* Data shown
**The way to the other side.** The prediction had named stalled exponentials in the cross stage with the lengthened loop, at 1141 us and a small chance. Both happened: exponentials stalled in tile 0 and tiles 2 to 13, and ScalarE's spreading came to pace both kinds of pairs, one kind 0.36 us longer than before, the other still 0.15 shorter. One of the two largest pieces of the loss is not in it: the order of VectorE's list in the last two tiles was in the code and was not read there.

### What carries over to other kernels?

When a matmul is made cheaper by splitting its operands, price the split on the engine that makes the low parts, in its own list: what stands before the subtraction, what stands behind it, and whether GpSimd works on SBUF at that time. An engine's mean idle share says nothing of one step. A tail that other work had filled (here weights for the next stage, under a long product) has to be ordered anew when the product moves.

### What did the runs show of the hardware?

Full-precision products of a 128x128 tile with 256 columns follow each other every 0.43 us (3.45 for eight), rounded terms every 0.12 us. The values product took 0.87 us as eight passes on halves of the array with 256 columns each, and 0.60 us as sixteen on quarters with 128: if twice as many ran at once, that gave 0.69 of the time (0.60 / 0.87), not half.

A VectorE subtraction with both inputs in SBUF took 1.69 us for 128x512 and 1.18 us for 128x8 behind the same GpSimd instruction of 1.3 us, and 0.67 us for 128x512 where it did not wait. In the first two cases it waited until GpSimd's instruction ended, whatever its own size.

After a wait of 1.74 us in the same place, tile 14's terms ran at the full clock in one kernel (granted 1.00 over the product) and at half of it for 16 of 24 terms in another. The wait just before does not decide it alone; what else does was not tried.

* What you have to do
For the lines from the one containing "Full-precision products of" through the end of the listing above, output each exactly and leave out the rest.

* Answer area
Full-precision products of a 128x128 tile with 256 columns follow each other every 0.43 us (3.45 for eight), rounded terms every 0.12 us. The values product took 0.87 us as eight passes on halves of the array with 256 columns each, and 0.60 us as sixteen on quarters with 128: if twice as many ran at once, that gave 0.69 of the time (0.60 / 0.87), not half.

A VectorE subtraction with both inputs in SBUF took 1.69 us for 128x512 and 1.18 us for 128x8 behind the same GpSimd instruction of 1.3 us, and 0.67 us for 128x512 where it did not wait. In the first two cases it waited until GpSimd's instruction ended, whatever its own size.

After a wait of 1.74 us in the same place, tile 14's terms ran at the full clock in one kernel (granted 1.00 over the product) and at half of it for 16 of 24 terms in another. The wait just before does not decide it alone; what else does was not tried.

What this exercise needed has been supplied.